Dataset excerpts
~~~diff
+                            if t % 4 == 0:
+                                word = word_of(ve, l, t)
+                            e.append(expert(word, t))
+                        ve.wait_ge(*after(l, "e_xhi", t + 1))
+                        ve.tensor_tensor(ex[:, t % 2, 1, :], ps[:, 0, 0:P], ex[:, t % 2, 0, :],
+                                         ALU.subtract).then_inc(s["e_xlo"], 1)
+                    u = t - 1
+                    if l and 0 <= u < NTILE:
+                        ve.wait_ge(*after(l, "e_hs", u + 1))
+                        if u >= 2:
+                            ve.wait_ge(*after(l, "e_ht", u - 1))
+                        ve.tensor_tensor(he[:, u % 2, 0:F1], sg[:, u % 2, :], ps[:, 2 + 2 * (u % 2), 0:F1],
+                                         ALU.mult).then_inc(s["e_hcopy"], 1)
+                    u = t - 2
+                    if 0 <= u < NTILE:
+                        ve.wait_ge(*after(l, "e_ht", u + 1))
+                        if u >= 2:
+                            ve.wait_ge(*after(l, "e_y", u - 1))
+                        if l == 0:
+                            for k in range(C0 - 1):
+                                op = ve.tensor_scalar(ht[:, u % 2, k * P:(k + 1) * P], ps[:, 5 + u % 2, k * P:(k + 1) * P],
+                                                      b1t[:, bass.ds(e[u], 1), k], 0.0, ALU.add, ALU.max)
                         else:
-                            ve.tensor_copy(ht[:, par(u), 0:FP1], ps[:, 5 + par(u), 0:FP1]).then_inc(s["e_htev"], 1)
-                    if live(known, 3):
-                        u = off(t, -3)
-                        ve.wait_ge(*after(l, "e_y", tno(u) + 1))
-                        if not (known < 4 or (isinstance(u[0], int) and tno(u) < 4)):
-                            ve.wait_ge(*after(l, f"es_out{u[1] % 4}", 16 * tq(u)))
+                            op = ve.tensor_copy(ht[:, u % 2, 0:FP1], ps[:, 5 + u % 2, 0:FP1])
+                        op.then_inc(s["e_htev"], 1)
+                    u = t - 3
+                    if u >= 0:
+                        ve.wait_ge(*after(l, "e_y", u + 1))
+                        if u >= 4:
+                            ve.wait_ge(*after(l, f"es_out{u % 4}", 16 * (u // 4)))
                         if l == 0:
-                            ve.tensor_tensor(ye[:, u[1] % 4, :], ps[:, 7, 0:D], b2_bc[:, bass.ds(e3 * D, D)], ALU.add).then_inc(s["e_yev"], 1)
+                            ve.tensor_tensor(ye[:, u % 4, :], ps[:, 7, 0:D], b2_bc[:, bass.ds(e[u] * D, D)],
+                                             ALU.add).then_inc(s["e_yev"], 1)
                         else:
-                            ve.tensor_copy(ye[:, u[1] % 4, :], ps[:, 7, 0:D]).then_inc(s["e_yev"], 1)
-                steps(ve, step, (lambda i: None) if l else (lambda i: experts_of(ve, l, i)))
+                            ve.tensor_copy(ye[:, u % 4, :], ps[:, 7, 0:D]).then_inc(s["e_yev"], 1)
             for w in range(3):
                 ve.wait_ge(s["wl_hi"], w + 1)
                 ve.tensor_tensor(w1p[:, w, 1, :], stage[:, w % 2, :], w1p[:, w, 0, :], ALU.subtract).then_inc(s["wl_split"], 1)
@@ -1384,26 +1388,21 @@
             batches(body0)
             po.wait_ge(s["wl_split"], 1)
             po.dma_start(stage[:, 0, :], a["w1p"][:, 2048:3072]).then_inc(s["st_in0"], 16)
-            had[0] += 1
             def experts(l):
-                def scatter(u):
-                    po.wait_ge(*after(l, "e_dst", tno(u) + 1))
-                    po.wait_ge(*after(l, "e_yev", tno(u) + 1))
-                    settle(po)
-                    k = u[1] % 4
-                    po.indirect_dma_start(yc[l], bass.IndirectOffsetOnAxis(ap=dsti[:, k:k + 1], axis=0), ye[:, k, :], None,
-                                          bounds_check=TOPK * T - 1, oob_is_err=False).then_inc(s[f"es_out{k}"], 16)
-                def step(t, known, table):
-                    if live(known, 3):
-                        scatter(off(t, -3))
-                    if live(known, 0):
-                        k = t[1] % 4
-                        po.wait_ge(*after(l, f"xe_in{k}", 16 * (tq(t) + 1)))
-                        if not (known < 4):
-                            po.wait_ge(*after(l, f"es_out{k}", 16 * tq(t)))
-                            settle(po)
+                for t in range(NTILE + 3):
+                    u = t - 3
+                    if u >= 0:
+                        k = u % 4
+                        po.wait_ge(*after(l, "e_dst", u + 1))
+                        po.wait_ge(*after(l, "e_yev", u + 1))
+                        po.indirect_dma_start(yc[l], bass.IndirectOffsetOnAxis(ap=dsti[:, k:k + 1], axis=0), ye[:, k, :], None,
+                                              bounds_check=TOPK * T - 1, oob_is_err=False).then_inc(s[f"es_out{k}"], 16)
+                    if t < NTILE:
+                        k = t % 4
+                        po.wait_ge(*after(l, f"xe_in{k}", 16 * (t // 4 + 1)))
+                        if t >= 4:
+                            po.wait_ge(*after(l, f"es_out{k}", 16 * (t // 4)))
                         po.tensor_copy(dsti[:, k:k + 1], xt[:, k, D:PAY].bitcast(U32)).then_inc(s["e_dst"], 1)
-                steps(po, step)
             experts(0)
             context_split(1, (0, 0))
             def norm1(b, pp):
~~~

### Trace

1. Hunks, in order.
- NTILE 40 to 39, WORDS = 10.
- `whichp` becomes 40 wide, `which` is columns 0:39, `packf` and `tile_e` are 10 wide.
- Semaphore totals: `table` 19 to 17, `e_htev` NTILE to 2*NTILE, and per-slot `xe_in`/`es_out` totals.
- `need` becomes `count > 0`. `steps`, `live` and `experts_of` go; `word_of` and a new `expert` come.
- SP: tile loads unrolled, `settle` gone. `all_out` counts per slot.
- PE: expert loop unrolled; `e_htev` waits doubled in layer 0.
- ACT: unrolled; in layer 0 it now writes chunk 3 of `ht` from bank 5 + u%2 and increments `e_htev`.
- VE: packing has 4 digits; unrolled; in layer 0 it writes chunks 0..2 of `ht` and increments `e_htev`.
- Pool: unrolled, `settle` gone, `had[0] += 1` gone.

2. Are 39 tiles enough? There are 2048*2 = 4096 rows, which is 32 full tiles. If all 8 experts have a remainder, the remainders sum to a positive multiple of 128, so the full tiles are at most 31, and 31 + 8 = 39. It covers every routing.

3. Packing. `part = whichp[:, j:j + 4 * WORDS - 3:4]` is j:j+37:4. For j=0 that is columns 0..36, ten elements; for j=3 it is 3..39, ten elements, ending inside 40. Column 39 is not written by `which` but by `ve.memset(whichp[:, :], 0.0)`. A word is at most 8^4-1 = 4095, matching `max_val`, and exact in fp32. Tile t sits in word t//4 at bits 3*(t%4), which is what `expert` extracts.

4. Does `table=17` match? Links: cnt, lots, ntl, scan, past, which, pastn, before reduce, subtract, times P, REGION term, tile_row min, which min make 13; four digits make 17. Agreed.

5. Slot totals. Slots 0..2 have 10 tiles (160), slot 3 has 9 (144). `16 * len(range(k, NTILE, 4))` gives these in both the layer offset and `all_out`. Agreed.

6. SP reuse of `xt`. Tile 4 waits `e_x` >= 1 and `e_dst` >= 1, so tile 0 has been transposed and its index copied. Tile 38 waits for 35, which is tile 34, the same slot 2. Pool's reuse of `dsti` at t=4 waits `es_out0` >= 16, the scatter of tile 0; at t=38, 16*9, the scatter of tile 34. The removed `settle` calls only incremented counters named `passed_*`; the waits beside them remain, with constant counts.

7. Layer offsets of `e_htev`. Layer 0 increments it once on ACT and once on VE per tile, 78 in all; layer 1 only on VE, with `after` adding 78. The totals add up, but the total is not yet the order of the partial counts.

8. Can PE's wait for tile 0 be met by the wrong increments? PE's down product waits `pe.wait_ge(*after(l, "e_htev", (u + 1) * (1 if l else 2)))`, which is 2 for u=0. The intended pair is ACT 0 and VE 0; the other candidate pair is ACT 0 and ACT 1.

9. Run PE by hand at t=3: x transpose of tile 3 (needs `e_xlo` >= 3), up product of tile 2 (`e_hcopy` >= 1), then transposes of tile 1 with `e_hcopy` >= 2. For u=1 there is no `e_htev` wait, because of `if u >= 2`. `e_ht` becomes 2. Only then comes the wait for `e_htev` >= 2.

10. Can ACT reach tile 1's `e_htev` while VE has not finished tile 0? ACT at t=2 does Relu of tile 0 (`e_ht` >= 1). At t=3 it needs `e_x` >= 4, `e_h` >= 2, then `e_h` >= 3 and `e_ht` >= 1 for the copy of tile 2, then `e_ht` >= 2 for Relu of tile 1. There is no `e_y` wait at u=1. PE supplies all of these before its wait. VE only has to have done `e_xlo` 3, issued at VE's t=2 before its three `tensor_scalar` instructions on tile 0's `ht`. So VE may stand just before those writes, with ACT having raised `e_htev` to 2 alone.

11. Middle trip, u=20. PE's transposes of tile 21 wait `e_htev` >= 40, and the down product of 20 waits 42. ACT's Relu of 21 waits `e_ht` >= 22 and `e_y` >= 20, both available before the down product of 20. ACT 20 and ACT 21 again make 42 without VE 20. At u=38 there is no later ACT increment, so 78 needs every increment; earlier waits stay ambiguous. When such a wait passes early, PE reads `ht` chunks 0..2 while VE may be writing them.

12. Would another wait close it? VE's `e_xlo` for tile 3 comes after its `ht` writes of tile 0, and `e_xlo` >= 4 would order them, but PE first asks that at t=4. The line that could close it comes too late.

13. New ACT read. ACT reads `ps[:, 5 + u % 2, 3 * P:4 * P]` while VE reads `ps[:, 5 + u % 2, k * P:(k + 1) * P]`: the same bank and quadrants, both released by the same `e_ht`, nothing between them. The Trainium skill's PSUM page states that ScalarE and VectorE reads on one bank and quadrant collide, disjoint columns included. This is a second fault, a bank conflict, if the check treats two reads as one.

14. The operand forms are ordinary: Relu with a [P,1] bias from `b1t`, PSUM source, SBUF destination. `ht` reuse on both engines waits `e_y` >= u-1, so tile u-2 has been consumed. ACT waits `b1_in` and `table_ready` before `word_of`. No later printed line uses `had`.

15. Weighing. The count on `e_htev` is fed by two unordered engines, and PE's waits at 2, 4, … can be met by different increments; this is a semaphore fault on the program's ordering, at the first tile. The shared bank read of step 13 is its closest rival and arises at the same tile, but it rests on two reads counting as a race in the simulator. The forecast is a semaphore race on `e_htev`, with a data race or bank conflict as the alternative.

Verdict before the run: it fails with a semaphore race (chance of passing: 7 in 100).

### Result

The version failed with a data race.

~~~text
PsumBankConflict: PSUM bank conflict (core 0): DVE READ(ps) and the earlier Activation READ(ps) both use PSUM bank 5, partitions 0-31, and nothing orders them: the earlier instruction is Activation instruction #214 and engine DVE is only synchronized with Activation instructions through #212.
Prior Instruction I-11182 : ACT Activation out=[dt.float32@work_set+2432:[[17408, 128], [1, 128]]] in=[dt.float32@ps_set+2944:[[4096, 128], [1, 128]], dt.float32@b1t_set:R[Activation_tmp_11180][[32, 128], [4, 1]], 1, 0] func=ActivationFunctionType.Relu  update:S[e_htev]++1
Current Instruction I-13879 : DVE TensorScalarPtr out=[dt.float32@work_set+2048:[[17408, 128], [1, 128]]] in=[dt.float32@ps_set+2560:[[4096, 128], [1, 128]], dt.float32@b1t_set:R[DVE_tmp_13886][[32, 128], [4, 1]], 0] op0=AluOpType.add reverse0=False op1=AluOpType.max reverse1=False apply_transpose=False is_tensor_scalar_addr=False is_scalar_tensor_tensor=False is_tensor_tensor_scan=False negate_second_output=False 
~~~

→ Your assignment: Of the lines above, retype only those from the line containing "1. Hunks, in order." through the line containing "2. Are 39 tiles", including both, exactly.

→ Answer section:
1. Hunks, in order.
- NTILE 40 to 39, WORDS = 10.
- `whichp` becomes 40 wide, `which` is columns 0:39, `packf` and `tile_e` are 10 wide.
- Semaphore totals: `table` 19 to 17, `e_htev` NTILE to 2*NTILE, and per-slot `xe_in`/`es_out` totals.
- `need` becomes `count > 0`. `steps`, `live` and `experts_of` go; `word_of` and a new `expert` come.
- SP: tile loads unrolled, `settle` gone. `all_out` counts per slot.
- PE: expert loop unrolled; `e_htev` waits doubled in layer 0.
- ACT: unrolled; in layer 0 it now writes chunk 3 of `ht` from bank 5 + u%2 and increments `e_htev`.
- VE: packing has 4 digits; unrolled; in layer 0 it writes chunks 0..2 of `ht` and increments `e_htev`.
- Pool: unrolled, `settle` gone, `had[0] += 1` gone.

2. Are 39 tiles enough? There are 2048*2 = 4096 rows, which is 32 full tiles. If all 8 experts have a remainder, the remainders sum to a positive multiple of 128, so the full tiles are at most 31, and 31 + 8 = 39. It covers every routing.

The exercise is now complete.